W3C home > Mailing lists > Public > www-dom-ts@w3.org > May 2001

RE: [Design] New proposal for DOM TS ML

From: Arnold, Curt <Curt.Arnold@hyprotech.com>
Date: Fri, 25 May 2001 15:44:41 -0600
Message-ID: <B2C1451A181BD411B88A00E018C1C19C08ACA5@thor.aeathtl.com>
To: "'www-dom-ts@w3.org'" <www-dom-ts@w3.org>
I'm probably not going to have a chance to look at this even superficially until mid-day on Saturday CDT.

In my stuff, if a parameter could be null, I made it optional.

I had made a variable for a return value a required attribute since I think it would be rare (maybe 5%) that you would have no need for it and it doesn't hurt in those few cases to define a dummy
variable for it.  Having it required makes it easier for the vast majority of cases since a schema or DTD aware editor will construct the attribute for you.  If it is optional, it requires more
editing effort.

Using <Node><nodeName var="a"/></Node> loses the ability to constrain using DTD when the same method or property name appears in multiple contexts with different calling signatures.  Off the top of my
head, then only name conflicts that I can think of is getElementByTagName which occurs both in document and element, but with a consistent signature.  If you don't like <Node.nodeName/>, I'd prefer
just <nodeName/> and I can embed into the schema the interfaces that it applies to and try to decide which is appropriate, however that does increase the complexity of the transform.  Maybe in cases
where the same function appears in multiple contexts, we could still disambiguate it, so there would be a <Document.getElementsByTagName/> and a <Element.getElementsByTagName/> but everything else
would be just <nodeName/>.

> > Concerning garbage collection: shouldn't this be left to 
> the harness?
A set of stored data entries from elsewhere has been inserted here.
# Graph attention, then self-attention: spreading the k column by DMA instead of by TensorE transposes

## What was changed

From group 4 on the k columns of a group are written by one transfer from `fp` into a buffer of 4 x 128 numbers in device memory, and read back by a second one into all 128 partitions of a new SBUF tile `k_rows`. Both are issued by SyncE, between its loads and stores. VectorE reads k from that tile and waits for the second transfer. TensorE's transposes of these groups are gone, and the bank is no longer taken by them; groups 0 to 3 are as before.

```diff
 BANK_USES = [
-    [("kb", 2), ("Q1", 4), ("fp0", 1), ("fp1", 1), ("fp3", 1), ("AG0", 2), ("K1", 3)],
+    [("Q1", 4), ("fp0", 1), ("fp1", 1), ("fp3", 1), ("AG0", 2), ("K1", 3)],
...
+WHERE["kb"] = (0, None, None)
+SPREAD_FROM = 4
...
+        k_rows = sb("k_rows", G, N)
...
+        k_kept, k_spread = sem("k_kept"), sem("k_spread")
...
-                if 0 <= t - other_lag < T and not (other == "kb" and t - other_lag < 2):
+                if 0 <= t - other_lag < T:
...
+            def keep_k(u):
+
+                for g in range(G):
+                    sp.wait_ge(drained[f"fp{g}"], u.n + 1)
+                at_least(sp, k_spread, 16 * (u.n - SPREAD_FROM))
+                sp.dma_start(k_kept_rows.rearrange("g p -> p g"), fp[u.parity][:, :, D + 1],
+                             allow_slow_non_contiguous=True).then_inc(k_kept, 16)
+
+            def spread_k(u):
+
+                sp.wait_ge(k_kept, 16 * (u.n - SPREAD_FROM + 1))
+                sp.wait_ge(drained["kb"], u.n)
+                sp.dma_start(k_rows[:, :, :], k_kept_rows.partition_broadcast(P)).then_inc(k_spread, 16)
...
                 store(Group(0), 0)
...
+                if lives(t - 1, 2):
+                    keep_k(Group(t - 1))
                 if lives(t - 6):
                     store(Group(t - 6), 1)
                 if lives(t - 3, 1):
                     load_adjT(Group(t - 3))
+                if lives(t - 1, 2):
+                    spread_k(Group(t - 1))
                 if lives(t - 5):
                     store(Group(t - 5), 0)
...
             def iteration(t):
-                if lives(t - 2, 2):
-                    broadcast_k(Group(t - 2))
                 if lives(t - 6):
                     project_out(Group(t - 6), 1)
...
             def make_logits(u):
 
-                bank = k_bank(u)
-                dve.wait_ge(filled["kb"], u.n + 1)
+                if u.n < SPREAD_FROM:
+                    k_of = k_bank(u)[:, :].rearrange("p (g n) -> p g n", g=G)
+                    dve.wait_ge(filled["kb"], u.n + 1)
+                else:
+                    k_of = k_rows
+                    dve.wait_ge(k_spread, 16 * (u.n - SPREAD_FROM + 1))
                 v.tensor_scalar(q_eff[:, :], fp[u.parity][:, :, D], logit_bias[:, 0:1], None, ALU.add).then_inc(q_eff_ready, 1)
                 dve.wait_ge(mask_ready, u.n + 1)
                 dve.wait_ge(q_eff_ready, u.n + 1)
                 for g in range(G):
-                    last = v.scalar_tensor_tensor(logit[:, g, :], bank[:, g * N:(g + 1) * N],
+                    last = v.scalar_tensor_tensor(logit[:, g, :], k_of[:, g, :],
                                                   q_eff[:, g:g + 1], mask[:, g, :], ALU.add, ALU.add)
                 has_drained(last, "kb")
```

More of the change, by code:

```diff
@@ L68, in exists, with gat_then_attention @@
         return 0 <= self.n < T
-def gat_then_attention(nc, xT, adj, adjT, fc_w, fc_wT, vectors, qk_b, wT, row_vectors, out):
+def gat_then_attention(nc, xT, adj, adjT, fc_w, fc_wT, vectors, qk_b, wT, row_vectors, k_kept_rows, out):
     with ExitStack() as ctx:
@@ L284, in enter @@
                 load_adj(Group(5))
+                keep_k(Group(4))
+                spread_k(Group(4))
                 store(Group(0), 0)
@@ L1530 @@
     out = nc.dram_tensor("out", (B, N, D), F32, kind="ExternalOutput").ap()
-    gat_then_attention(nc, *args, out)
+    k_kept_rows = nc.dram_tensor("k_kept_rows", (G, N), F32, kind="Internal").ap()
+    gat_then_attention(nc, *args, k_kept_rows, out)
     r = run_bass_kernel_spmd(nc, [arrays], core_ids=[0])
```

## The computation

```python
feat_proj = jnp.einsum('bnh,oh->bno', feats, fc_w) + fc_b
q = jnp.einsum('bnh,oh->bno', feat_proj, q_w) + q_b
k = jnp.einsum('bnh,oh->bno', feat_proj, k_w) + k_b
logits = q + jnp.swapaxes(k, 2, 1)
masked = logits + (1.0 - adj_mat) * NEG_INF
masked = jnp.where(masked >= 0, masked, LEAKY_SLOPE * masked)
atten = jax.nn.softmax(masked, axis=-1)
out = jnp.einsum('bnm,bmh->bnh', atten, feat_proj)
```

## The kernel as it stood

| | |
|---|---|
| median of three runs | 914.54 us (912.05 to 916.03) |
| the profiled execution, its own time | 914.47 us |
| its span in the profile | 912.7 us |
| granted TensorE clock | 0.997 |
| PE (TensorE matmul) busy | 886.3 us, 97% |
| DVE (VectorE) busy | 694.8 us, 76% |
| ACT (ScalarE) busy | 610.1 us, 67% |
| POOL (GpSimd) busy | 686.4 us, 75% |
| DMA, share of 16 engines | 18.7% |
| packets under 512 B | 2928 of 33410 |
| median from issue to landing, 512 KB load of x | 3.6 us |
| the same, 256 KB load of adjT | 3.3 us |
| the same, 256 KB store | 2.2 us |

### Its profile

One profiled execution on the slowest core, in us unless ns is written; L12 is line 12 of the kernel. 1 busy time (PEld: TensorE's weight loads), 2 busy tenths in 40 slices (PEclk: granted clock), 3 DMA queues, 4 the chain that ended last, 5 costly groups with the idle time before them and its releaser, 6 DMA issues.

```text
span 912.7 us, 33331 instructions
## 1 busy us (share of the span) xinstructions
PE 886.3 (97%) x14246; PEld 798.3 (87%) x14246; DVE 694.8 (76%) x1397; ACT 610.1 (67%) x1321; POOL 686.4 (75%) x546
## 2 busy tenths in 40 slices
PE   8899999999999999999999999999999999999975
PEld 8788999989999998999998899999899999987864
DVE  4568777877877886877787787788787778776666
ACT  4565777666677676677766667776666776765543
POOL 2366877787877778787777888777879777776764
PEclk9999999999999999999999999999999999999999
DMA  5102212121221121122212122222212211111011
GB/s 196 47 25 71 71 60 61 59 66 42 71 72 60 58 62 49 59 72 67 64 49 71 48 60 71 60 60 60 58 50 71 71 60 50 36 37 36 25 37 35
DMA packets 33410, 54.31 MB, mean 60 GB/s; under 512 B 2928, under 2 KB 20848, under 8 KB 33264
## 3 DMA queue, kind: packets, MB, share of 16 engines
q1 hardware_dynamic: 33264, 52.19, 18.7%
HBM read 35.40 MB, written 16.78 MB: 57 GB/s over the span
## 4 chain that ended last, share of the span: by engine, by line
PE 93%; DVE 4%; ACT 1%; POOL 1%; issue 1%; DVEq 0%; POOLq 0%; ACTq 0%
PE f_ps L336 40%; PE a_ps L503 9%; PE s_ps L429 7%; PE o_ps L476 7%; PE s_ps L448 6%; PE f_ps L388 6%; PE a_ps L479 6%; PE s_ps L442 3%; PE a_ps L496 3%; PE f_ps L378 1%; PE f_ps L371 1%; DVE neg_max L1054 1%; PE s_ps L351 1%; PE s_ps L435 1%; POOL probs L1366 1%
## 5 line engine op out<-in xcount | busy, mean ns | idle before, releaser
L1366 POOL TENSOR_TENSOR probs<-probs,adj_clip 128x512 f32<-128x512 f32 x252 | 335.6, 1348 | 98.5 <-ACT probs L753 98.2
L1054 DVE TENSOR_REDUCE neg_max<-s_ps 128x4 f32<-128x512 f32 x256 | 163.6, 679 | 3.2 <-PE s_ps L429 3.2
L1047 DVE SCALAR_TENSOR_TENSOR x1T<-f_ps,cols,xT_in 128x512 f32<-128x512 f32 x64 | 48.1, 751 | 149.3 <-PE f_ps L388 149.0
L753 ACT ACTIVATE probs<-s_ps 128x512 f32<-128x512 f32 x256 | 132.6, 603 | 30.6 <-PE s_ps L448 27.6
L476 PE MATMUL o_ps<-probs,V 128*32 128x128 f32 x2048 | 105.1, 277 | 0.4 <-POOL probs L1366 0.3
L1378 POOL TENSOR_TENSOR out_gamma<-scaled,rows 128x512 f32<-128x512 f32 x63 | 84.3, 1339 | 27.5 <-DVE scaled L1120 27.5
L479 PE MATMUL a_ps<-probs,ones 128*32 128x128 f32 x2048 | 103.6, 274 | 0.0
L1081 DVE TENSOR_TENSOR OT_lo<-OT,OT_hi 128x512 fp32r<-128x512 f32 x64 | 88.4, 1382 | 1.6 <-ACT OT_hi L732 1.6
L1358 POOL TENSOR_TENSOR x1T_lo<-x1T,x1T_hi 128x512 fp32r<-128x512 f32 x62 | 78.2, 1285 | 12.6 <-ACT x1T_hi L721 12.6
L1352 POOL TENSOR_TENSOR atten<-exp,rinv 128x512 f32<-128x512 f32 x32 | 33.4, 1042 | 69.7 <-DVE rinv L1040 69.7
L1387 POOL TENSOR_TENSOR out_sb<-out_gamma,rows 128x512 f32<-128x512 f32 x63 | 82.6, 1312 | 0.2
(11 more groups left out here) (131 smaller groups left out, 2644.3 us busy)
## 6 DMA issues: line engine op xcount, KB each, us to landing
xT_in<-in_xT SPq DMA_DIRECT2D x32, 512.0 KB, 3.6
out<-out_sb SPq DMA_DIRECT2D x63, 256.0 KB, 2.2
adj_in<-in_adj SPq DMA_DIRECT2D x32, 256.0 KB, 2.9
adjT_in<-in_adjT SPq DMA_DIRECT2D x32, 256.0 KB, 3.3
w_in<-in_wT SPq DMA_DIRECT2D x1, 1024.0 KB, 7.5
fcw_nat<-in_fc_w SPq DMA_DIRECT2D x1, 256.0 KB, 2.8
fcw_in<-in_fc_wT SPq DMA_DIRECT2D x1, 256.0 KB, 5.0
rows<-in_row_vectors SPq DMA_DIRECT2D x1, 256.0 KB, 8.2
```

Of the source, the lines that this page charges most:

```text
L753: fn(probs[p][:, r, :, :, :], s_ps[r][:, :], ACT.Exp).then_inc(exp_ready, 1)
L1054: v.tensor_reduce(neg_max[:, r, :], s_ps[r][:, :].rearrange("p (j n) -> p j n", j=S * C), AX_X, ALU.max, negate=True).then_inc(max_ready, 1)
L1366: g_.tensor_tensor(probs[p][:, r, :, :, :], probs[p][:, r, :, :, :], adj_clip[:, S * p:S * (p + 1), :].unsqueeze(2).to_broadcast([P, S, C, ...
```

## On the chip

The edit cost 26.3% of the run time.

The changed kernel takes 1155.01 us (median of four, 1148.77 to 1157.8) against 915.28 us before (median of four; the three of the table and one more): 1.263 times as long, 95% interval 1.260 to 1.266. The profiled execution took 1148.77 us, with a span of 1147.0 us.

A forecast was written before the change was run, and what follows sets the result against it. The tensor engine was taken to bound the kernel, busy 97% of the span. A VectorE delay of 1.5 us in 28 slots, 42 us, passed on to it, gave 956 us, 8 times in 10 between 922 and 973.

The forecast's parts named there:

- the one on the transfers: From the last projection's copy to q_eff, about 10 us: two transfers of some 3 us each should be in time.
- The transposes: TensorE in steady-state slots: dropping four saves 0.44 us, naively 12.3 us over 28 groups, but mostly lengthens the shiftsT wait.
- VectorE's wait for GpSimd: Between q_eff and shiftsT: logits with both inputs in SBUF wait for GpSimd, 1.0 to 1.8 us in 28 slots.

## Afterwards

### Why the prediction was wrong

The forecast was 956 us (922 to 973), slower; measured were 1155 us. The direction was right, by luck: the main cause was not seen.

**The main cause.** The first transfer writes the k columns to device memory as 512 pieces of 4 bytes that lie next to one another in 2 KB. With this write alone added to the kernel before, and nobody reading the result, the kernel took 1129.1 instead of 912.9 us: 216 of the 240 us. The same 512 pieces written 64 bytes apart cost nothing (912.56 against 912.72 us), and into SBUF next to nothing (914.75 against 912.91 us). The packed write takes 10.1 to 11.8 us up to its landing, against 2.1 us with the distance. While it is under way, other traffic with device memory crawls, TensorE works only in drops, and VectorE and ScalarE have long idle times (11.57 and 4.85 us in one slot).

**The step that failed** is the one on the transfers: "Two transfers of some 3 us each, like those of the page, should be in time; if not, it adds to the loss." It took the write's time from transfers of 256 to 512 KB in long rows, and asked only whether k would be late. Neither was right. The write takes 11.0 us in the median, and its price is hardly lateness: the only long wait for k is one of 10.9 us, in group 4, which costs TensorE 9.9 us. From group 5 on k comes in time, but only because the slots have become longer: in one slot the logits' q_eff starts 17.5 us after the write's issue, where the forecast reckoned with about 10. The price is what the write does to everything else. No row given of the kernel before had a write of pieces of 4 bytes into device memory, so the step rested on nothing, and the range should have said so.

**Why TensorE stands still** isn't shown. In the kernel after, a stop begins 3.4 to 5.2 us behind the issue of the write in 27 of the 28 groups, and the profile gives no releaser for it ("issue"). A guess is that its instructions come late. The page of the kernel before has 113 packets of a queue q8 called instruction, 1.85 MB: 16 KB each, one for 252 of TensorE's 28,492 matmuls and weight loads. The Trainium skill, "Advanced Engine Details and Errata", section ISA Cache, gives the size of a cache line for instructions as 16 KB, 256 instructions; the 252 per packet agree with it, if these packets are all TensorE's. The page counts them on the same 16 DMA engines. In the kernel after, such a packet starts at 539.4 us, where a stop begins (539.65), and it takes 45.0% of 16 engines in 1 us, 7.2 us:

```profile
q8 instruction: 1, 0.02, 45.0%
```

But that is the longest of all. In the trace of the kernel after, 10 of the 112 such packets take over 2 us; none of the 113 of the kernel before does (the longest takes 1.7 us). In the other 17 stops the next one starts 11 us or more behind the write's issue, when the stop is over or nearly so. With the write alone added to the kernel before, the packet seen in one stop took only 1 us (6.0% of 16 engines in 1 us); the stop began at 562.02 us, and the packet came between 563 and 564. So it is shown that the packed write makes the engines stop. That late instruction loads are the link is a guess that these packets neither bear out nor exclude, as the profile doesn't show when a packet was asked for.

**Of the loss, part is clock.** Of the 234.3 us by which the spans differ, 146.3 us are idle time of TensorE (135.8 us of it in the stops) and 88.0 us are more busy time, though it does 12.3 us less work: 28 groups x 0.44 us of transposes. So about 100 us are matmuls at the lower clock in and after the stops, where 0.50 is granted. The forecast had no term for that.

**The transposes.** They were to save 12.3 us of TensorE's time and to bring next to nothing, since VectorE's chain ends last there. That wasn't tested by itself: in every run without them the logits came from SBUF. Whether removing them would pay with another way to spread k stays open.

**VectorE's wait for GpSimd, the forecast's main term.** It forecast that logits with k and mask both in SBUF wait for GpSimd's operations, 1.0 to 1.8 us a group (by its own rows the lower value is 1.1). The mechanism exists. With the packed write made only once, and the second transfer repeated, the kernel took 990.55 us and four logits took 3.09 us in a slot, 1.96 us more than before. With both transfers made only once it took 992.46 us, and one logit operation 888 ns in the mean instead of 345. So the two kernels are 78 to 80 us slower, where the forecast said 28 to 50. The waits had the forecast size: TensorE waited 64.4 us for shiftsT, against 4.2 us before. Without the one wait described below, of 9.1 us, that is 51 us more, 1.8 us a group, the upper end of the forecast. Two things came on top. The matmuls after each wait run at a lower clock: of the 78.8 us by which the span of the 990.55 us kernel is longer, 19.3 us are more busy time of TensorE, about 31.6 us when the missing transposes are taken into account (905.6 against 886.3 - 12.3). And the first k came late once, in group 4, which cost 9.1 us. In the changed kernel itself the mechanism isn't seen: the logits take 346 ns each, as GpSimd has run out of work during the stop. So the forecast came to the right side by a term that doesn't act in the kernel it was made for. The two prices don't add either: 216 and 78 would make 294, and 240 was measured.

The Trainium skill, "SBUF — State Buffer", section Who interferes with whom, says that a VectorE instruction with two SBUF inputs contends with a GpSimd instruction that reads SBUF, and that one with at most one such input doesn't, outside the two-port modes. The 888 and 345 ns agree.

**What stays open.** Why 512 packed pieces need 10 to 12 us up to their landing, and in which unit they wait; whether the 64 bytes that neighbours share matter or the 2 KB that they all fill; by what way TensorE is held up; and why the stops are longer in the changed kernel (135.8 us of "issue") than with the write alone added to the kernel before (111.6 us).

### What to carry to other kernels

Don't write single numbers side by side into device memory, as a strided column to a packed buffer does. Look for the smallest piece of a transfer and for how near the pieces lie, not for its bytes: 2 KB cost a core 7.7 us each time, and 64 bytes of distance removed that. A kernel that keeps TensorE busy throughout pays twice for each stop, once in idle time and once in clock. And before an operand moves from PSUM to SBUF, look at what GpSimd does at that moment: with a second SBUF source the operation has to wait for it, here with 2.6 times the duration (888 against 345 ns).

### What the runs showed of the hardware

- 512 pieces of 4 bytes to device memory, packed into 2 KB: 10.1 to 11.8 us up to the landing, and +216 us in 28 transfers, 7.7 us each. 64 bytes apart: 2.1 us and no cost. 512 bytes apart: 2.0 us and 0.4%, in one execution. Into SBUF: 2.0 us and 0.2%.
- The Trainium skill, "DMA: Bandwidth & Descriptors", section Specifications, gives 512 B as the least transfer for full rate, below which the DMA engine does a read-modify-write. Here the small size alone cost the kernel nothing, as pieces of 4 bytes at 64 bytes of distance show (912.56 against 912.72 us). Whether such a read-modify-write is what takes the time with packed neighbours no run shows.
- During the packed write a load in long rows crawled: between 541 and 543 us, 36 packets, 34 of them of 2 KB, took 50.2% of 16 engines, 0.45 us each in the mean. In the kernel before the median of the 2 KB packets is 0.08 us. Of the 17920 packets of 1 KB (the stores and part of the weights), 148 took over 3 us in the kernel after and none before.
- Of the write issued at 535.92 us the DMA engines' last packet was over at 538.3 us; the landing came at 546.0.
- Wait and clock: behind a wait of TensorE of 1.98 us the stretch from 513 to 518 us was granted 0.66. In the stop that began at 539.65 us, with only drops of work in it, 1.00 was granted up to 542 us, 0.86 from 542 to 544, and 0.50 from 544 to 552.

I
> > don't know if the test _description_ is the right place to 
> put it in. If
> I'm
> > wrong, we just include it.

The intention of <garbageCollect> was for cases when it is thought that the test results might be influenced (in a negative way) by garbage collection.  The specific test that I used it in created an
event, initialized it, released it (assuming that it went back to an event pool either immediately or on some garbage collection) and created a new event and dispatched it.  The idea was that a bad
event pool implementation might not have cleared the state when the original event was recycled and would not throw the expected exception.  

That was the intent, but that is such a fringe thing to test for, that it is probably not worthwhile to have it in there since there are probably no platforms that have garbage collection but also
allow you to implement your own object pooling.